Total cost to me, excluding things I didn't purpose buy for this costume: £13.75

My mum made a crumble, so I posed with that too. Because my mum makes good crumble.

So that was my costume.

You can't have Halloween without Jack O Lanterns. If you don't have some kind of carved vegetable by outside your door, your house will become infested with evil spirits. FACT.

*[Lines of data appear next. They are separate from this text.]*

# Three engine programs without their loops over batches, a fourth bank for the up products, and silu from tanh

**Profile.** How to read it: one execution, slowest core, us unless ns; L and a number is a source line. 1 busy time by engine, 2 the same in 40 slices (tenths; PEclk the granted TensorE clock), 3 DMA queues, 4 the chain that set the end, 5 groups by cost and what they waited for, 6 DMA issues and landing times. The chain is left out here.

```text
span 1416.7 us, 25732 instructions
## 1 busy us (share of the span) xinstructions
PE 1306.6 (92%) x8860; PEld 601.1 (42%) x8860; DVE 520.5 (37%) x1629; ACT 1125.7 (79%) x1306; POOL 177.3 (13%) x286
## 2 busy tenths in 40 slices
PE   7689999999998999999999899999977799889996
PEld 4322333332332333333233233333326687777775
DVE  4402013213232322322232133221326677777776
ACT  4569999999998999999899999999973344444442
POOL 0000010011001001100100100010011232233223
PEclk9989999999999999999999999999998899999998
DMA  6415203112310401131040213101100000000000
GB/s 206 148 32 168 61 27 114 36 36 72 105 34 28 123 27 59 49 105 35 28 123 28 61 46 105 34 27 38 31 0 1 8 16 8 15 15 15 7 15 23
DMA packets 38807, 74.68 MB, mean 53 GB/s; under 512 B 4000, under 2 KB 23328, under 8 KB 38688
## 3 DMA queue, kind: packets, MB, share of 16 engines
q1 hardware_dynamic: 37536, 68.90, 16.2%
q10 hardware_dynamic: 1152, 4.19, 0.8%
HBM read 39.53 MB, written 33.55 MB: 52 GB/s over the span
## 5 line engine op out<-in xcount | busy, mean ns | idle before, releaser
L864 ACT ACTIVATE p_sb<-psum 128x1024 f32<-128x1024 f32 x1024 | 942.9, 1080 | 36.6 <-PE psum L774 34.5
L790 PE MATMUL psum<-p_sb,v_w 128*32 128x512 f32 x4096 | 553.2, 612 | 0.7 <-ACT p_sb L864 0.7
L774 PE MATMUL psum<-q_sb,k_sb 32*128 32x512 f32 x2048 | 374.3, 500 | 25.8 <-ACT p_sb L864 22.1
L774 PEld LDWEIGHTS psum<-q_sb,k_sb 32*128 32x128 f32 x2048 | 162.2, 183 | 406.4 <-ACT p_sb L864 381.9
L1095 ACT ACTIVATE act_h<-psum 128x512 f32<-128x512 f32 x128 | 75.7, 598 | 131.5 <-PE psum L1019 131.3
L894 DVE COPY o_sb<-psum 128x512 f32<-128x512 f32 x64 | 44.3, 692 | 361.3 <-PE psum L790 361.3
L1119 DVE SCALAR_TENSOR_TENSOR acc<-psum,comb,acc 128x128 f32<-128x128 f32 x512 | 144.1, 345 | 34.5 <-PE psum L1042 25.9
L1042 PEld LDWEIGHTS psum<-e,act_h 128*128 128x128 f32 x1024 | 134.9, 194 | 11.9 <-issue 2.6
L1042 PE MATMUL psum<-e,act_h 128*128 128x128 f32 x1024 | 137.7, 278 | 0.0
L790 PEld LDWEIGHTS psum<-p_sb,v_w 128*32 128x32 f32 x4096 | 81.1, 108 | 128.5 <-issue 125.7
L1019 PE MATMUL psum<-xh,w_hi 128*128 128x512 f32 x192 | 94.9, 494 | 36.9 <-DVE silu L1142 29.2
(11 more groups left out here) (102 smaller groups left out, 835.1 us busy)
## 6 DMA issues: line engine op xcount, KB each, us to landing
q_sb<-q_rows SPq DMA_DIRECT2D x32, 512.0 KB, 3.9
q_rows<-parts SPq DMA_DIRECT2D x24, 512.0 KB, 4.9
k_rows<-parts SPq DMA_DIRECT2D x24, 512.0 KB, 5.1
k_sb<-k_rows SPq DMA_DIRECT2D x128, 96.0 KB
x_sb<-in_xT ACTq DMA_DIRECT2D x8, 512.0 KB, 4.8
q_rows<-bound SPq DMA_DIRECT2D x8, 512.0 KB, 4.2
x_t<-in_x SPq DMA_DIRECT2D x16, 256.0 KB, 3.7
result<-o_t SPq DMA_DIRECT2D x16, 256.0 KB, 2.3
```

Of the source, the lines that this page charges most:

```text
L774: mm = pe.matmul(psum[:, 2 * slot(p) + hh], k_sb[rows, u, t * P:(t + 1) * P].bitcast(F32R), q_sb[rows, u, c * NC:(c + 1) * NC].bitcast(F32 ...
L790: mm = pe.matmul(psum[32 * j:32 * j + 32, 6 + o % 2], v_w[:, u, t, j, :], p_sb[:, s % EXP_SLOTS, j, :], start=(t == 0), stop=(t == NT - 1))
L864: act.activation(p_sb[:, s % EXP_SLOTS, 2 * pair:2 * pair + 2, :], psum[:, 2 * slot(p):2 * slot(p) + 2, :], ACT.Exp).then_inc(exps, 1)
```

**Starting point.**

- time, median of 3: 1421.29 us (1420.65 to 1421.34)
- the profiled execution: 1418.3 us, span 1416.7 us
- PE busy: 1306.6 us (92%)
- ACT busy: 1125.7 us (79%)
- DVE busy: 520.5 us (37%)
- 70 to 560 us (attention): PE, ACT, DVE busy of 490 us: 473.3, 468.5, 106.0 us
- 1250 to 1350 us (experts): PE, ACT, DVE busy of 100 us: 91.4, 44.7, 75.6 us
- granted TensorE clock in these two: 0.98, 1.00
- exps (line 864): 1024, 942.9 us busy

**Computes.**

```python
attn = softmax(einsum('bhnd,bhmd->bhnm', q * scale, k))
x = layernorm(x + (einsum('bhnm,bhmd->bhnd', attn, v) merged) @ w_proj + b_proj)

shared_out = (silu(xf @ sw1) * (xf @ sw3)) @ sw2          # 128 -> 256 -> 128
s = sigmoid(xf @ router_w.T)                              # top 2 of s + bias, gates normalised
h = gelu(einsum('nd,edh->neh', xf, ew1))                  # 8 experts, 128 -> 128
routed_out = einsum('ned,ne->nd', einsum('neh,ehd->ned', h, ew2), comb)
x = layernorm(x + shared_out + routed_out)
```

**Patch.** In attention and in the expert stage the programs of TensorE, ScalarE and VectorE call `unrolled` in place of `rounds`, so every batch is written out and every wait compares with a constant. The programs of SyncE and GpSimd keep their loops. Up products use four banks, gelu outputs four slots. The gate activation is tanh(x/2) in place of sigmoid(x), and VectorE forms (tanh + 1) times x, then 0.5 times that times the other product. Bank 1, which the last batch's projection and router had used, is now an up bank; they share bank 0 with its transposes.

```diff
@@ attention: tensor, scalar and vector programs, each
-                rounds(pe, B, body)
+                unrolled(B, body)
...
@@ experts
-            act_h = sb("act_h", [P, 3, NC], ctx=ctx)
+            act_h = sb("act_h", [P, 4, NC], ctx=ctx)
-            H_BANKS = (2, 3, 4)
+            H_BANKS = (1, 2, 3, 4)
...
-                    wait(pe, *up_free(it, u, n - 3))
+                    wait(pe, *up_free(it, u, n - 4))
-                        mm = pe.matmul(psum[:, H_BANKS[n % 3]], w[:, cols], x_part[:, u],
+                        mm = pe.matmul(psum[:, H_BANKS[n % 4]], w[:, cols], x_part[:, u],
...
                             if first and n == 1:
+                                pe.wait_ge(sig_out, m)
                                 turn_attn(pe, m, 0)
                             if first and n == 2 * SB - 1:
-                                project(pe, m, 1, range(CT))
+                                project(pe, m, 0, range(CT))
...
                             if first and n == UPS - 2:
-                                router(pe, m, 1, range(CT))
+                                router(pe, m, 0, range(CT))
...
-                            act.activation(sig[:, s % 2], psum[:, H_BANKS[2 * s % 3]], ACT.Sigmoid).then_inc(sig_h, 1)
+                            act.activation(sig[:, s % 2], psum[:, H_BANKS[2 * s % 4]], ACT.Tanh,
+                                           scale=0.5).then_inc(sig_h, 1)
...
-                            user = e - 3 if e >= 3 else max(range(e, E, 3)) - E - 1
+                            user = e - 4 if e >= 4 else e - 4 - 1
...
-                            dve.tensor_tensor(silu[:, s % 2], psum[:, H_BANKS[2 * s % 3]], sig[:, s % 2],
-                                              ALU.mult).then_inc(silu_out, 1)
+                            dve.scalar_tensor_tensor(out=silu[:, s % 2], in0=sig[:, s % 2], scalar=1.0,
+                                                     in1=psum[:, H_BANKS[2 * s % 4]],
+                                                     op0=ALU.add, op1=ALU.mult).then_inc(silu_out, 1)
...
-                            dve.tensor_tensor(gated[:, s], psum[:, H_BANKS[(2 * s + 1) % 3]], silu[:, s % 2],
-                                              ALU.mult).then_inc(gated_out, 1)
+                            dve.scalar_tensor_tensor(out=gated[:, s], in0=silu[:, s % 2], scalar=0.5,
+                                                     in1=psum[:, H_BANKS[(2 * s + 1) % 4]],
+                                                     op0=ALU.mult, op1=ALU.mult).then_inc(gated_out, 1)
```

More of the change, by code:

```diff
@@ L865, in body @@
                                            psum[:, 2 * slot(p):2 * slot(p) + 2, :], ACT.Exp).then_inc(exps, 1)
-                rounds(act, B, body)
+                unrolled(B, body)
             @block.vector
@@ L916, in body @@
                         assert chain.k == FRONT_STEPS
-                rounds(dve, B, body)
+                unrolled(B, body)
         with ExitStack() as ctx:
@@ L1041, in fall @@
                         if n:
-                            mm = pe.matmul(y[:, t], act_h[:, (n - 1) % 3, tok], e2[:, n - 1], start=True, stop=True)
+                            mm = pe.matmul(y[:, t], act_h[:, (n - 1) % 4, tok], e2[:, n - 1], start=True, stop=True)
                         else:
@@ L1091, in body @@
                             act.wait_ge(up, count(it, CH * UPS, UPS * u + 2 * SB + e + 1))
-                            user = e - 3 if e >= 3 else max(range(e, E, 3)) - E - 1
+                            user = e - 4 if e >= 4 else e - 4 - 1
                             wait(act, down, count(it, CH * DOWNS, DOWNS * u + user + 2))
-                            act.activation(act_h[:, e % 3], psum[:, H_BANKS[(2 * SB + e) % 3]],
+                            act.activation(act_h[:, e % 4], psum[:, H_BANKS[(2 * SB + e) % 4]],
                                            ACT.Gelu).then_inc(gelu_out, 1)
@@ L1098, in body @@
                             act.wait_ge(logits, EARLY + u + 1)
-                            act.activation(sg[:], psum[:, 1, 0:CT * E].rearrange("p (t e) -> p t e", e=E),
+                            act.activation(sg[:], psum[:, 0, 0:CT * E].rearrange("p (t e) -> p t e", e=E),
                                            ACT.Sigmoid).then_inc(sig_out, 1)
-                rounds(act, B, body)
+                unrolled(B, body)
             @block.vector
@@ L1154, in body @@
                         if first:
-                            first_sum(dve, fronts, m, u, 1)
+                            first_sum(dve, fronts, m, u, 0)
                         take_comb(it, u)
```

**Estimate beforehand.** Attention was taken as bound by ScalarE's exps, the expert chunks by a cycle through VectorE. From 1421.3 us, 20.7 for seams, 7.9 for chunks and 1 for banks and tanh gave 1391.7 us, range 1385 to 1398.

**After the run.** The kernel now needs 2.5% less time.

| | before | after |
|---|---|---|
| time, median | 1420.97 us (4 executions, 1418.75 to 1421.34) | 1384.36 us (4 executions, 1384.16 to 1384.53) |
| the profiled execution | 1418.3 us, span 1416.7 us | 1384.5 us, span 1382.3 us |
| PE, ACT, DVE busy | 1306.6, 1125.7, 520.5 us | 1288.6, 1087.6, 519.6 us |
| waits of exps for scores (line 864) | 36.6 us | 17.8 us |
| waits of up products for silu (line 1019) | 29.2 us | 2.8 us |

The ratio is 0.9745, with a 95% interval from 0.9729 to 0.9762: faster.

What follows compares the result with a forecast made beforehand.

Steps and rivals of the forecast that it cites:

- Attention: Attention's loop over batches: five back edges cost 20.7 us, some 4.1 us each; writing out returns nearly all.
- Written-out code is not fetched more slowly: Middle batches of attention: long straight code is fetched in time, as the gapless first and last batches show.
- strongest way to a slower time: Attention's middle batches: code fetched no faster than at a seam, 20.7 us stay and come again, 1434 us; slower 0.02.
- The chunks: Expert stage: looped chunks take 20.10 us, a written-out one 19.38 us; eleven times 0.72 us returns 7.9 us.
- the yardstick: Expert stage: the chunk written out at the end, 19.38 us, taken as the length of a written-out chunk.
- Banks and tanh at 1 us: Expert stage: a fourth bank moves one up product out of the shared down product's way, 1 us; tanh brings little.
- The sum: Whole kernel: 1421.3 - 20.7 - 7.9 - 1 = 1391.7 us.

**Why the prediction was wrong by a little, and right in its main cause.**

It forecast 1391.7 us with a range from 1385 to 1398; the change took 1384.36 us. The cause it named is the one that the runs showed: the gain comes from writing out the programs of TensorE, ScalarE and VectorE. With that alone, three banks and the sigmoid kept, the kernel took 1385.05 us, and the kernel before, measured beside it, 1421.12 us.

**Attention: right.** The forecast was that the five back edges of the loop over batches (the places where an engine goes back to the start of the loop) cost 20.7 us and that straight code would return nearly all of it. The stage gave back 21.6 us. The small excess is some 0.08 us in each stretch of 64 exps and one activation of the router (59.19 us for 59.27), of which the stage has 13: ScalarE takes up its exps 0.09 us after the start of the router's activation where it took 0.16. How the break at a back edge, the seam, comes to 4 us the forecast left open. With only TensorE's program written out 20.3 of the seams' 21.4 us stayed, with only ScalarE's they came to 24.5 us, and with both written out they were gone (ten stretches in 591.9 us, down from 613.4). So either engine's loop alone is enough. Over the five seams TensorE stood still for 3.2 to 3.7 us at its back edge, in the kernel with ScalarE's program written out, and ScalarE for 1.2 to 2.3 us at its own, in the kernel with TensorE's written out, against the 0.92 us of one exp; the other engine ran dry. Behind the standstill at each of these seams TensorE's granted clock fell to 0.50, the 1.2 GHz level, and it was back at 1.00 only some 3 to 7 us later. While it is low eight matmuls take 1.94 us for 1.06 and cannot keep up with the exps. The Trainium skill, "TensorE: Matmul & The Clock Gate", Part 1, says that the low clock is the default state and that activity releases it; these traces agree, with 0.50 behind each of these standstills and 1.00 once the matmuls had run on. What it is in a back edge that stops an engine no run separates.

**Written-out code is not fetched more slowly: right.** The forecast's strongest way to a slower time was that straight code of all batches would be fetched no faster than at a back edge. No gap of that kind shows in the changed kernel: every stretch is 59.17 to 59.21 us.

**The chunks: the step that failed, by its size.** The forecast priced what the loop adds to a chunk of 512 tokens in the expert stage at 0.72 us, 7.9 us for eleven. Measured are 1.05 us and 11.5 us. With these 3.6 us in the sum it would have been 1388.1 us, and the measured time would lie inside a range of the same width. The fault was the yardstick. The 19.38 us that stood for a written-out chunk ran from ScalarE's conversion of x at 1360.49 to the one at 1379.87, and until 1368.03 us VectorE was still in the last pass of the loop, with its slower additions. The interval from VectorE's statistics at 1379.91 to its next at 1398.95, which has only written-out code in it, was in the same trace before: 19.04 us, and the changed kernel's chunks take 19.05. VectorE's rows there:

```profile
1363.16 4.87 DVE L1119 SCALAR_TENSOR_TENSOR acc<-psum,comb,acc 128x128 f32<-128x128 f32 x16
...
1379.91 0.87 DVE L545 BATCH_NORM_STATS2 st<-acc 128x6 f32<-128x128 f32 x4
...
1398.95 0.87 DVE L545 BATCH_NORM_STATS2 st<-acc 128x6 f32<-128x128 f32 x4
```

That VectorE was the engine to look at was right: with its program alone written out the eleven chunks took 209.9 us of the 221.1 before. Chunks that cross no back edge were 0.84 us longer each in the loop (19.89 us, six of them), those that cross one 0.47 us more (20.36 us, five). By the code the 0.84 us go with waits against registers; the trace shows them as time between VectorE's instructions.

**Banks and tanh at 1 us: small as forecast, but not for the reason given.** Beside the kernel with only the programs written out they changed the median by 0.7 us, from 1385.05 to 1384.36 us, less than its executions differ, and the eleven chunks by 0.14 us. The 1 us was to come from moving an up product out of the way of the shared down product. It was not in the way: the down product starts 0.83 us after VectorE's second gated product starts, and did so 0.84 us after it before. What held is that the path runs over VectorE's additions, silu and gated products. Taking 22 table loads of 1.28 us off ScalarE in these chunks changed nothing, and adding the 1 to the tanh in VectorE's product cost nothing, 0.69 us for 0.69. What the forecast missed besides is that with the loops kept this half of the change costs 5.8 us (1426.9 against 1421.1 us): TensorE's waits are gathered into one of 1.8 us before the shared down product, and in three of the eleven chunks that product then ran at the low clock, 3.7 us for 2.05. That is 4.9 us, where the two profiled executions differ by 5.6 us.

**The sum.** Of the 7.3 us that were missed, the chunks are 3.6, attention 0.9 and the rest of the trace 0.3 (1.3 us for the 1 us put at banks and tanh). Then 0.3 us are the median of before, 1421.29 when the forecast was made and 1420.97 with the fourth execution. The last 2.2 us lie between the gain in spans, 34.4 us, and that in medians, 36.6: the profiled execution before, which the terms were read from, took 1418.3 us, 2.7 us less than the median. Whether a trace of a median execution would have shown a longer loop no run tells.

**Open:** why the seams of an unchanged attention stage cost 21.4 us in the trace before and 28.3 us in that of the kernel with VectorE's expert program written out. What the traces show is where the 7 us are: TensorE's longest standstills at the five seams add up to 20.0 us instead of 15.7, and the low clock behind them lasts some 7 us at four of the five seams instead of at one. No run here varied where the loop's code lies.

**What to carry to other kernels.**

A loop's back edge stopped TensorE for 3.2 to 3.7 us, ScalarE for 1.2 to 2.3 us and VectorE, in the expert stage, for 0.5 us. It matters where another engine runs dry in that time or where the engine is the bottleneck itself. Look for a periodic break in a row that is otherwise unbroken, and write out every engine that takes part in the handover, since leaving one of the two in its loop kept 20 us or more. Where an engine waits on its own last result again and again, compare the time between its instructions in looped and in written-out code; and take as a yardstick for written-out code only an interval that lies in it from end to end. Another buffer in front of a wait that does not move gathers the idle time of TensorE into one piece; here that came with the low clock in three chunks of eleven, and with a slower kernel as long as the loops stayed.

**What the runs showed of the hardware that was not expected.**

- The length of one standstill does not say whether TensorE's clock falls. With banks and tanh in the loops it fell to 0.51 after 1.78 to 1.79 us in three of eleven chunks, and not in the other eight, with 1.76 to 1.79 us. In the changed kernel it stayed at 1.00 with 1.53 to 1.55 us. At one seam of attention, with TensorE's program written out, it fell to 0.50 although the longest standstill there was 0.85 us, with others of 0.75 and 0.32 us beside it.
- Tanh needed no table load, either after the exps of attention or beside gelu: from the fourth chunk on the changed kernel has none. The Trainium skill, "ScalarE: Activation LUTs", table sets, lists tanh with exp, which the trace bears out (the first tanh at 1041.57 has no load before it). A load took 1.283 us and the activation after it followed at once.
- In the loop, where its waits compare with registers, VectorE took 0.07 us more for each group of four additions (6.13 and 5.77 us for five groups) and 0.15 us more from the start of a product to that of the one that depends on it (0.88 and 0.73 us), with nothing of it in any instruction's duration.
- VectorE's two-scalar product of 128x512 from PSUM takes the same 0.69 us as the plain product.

This year I made two, because I couldn't resist carving up a tiny green pumpkin that had been knocking round our fridge for a while. I like to collect the seeds and the flesh for eating.
This is my method for carving a bigger pumpkin:
  1. Lay out your tools and materials. You will need a big knife, bowls for the pumpkin innards, and an ice cream scoop.
  2. Cut the lid in a zig-zag shape, to create a lid that can only fit in a specific way.
  3. Pull the lid off, scrape the pulp off into one bowl, and cut the pumpkin flesh from the lid into another bowl. Drag as much of the pulp and seeds as you can out into a bowl.
  4. Score the inside of the pumpkin with your knife then reach in with your ice cream scoop and scrape out as much flesh as you can.
  5. Put the lid back on, score your design on the outside of the pumpkin, then get to work carving out your spoooooooooky faaaaaaaaace.

The tiny one was actually really easy to do, it was so small that I scooped out all the insides in one twist of the ice cream scoop.

Monster cat didn't seem that scared though.